**WORK TO BE COMPLETED**:
Scan the records beneath this line for the line holding "us | 79.5 us |" and the line holding "The medians are", then transcribe exactly those two and all lines between.
------ SUPPLIED ENTRIES ------
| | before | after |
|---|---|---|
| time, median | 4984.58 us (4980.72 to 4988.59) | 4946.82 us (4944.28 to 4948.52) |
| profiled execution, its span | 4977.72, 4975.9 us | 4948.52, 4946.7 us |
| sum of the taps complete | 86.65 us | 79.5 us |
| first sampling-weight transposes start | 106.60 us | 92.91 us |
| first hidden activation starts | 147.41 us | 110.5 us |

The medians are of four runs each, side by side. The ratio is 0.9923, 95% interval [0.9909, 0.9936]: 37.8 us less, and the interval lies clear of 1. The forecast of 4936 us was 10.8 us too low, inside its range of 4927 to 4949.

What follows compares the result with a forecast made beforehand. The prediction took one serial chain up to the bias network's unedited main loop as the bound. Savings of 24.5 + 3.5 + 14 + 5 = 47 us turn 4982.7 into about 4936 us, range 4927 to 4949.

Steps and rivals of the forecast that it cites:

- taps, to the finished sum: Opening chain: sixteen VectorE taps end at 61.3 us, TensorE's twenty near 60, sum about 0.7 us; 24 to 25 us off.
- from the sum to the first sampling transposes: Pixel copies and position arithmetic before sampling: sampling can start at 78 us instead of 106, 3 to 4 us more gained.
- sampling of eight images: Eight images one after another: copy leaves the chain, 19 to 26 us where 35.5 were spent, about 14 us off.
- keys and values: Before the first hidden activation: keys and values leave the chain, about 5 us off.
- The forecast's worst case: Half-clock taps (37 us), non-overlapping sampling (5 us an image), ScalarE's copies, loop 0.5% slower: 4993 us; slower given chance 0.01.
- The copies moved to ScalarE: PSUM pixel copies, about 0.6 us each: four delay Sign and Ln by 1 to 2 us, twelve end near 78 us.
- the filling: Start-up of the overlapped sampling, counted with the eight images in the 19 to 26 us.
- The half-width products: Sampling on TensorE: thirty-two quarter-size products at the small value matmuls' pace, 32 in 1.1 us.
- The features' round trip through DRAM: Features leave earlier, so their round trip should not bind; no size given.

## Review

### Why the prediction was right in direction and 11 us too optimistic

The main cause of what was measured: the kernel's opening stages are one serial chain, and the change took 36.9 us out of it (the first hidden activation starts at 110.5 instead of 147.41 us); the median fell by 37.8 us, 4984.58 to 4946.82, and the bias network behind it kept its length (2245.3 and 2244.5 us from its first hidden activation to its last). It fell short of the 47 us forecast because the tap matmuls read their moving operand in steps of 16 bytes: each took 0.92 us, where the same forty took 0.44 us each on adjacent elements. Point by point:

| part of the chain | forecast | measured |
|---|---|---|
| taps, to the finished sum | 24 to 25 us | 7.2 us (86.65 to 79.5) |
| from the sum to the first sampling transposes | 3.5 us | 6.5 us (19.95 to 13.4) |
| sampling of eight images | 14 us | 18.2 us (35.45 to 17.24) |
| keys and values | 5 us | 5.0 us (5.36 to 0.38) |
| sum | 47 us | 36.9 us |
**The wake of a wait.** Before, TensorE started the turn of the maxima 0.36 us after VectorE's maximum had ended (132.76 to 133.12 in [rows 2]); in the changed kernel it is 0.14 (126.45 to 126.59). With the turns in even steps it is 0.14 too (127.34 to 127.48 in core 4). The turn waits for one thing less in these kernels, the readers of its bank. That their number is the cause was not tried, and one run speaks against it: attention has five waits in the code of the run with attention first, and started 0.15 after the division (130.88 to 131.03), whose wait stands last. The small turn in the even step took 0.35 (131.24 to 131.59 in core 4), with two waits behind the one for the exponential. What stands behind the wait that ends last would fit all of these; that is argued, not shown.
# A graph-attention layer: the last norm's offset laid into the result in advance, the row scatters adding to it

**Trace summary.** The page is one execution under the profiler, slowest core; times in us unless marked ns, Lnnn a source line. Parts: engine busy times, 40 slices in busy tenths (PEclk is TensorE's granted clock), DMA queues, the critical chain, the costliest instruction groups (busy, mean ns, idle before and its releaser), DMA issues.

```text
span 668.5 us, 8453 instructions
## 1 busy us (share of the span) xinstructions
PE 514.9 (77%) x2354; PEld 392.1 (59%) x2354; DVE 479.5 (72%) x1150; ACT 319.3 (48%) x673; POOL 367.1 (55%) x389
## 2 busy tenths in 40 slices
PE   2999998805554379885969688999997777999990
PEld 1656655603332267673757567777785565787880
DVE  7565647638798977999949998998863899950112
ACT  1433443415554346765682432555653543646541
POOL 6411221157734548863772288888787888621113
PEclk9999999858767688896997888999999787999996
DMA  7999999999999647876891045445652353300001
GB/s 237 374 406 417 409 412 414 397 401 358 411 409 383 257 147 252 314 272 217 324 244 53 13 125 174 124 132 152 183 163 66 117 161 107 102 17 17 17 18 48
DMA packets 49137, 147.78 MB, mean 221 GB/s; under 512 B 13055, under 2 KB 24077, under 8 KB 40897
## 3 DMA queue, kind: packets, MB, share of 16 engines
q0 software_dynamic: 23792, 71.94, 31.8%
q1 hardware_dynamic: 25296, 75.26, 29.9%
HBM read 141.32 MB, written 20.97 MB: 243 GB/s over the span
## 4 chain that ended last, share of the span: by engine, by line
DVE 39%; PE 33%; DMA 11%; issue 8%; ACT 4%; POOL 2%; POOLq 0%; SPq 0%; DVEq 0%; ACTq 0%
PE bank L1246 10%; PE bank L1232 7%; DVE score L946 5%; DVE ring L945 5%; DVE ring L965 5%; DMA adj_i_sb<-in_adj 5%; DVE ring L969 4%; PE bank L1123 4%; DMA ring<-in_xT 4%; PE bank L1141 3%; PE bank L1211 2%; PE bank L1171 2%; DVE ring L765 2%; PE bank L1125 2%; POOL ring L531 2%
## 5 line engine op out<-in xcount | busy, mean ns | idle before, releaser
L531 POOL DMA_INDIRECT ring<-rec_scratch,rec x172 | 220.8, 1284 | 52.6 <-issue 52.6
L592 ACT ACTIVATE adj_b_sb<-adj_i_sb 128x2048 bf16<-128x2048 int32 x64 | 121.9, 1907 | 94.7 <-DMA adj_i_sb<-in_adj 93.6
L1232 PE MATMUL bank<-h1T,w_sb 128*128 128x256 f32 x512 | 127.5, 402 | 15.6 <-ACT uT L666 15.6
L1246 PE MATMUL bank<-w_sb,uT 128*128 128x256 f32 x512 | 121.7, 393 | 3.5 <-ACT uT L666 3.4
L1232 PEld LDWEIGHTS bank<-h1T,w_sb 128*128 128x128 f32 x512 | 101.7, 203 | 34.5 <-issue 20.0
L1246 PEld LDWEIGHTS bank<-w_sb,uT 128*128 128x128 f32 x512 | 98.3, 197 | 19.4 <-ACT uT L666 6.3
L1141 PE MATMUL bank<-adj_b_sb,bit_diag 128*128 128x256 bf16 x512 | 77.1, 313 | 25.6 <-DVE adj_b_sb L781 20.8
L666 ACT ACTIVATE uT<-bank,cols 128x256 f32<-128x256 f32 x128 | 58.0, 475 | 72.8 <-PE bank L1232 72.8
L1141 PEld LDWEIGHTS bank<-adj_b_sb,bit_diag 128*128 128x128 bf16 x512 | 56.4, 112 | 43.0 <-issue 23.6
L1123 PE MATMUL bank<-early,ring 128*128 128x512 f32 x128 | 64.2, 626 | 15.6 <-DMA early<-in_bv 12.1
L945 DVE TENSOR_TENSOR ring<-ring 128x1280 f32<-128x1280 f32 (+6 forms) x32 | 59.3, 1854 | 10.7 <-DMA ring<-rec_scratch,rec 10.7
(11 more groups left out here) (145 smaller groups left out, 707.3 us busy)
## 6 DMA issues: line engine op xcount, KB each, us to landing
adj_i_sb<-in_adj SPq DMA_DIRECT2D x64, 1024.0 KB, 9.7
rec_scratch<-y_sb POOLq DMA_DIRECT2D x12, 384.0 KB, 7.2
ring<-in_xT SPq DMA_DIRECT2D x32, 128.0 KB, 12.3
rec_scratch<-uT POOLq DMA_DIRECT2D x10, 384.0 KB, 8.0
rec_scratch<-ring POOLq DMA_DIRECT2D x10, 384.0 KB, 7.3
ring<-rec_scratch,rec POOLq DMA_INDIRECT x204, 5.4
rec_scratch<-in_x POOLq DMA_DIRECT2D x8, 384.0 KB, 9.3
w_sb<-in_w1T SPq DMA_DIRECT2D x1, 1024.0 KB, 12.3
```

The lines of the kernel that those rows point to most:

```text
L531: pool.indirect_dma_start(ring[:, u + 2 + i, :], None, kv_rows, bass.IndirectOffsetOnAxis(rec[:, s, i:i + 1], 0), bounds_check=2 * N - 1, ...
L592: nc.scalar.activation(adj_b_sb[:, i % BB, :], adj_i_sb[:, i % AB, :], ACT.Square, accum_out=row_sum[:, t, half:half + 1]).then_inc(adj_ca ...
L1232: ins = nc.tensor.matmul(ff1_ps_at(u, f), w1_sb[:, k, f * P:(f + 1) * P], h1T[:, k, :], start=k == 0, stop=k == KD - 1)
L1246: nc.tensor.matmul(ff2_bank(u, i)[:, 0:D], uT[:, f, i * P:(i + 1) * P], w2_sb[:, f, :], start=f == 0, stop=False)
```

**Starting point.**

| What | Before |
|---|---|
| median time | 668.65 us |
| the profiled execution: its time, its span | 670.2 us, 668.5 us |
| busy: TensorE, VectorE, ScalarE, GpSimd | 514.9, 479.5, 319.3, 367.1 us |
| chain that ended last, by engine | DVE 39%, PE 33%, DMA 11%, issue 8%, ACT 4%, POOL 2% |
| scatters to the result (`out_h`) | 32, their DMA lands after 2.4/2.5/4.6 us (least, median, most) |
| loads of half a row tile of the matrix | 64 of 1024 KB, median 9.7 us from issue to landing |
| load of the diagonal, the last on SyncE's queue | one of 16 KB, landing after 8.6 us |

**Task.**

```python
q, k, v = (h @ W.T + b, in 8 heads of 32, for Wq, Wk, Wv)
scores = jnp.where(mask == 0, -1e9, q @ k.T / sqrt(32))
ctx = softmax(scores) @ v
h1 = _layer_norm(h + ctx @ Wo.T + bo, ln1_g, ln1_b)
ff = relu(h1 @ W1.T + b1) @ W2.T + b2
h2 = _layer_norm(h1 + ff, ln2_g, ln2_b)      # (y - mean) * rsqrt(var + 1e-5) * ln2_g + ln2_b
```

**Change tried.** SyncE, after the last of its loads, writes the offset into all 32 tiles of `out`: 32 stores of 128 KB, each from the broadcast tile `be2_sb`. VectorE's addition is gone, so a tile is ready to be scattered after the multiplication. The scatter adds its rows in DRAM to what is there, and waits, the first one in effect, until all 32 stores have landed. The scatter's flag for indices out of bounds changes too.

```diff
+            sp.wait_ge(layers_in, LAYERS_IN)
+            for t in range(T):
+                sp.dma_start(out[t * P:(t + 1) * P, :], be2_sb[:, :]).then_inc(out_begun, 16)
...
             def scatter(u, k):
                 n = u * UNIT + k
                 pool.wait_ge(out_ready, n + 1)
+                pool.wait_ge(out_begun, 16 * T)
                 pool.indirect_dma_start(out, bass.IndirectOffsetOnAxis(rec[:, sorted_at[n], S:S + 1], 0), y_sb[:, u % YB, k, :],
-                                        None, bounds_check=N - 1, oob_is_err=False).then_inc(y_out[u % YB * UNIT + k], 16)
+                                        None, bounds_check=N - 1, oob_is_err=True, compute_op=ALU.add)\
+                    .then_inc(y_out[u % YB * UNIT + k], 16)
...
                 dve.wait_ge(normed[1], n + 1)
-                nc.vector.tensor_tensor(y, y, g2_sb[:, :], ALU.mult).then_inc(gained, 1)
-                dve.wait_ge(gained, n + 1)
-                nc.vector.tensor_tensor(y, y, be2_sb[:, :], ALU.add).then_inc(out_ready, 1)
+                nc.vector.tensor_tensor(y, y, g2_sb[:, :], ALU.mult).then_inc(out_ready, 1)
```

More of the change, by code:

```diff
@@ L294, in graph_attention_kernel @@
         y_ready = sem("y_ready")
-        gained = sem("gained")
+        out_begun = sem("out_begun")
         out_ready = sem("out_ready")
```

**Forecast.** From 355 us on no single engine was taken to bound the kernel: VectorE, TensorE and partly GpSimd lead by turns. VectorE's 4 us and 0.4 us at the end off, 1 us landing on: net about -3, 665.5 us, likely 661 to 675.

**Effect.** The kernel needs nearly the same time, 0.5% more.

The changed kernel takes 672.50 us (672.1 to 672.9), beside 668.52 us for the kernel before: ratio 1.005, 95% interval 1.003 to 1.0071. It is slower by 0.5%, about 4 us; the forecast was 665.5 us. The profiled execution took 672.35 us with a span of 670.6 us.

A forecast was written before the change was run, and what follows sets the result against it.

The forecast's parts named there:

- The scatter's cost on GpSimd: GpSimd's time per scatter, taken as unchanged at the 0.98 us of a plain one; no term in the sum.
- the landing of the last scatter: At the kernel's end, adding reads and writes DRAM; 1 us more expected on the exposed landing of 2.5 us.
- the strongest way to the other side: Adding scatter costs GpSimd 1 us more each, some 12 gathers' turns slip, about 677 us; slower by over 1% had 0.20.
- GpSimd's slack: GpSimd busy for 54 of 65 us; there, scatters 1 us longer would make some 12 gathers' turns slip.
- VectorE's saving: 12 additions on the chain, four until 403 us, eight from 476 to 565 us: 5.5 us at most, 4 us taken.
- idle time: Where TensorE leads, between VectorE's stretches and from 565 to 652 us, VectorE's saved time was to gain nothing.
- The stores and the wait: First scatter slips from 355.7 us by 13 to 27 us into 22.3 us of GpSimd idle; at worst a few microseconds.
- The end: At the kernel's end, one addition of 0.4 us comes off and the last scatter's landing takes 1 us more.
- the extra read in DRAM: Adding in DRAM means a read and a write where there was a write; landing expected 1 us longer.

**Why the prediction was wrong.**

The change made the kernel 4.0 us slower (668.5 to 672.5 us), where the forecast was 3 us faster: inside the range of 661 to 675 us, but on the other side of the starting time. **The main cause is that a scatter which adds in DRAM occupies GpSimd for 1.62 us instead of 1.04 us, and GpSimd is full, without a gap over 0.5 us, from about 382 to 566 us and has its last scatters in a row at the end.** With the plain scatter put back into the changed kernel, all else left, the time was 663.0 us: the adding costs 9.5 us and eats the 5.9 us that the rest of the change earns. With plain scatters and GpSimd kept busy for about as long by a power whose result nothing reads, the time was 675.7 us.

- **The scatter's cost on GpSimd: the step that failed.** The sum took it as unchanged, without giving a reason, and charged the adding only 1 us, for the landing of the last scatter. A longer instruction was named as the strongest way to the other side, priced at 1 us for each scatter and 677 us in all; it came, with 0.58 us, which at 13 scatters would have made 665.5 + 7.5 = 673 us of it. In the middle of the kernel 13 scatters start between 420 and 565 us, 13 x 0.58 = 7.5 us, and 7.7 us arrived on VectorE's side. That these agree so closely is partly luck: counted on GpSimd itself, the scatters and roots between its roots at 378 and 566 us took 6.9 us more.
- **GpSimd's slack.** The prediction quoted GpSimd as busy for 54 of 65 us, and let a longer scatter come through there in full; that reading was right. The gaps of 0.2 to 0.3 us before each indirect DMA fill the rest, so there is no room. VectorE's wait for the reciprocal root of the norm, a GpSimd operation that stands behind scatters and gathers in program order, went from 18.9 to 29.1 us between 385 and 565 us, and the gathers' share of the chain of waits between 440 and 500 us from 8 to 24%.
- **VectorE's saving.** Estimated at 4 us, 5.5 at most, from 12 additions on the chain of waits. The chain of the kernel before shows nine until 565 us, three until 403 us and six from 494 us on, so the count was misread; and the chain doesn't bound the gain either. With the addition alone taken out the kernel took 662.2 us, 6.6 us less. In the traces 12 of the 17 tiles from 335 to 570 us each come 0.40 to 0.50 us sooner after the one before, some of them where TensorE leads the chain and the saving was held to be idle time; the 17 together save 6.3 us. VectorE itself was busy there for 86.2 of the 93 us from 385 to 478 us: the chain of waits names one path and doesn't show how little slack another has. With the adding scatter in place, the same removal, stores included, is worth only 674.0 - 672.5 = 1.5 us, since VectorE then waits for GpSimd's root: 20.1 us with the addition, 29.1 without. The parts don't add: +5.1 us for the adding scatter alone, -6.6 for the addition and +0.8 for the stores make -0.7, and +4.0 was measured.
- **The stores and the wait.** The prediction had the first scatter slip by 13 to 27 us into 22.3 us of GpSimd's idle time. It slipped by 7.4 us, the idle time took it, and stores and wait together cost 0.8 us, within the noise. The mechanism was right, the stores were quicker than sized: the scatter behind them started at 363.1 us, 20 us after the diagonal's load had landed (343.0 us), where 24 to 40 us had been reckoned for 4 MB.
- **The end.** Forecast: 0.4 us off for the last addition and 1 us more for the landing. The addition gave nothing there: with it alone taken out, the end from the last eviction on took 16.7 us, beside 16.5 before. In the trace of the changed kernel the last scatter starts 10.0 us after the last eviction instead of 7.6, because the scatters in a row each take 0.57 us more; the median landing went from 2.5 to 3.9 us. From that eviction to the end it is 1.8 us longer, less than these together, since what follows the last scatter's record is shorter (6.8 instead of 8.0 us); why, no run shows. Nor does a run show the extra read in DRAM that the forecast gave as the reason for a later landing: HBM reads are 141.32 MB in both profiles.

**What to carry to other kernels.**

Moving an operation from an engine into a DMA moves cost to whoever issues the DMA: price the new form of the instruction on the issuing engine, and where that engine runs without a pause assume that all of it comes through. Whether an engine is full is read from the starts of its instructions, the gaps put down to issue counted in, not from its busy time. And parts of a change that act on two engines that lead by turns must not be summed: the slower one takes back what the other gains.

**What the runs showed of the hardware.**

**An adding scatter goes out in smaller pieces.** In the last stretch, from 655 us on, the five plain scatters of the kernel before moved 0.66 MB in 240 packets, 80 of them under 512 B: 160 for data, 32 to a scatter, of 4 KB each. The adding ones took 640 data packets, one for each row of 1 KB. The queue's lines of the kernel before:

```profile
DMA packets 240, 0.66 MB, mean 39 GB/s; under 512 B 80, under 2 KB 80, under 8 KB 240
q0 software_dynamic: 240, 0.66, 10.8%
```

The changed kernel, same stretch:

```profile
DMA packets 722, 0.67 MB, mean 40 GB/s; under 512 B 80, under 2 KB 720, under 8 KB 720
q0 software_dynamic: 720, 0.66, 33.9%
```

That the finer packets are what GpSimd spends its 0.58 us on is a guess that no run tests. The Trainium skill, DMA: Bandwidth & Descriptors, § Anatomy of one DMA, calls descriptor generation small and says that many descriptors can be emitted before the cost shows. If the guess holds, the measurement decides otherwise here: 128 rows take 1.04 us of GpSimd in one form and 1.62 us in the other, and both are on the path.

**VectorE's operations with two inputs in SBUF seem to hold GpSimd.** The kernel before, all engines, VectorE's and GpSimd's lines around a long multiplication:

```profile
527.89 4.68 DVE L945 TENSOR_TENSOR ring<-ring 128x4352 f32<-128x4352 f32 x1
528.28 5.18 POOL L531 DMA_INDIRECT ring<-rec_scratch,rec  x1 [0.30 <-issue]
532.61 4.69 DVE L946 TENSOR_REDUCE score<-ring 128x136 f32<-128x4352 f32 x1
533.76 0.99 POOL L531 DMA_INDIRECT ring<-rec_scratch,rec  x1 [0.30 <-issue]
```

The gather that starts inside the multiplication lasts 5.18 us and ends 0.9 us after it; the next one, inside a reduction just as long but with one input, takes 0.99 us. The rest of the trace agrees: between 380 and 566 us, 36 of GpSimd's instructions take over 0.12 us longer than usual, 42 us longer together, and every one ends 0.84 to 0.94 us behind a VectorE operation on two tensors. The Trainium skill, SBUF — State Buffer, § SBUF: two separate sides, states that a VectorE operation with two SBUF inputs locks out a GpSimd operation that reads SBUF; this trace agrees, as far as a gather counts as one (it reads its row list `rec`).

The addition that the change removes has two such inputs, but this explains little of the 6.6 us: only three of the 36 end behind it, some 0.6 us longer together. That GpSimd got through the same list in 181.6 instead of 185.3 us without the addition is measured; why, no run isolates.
------
**TASK OUTPUT**:
| sum of the taps complete | 86.65 us | 79.5 us |
| first sampling-weight transposes start | 106.60 us | 92.91 us |
| first hidden activation starts | 147.41 us | 110.5 us |

The medians are of four runs each, side by side. The ratio is 0.9923, 95% interval [0.9909, 0.9936]: 37.8 us less, and the interval lies clear of 1. The forecast of 4936 us was 10.8 us too low, inside its range of 4927 to 4949.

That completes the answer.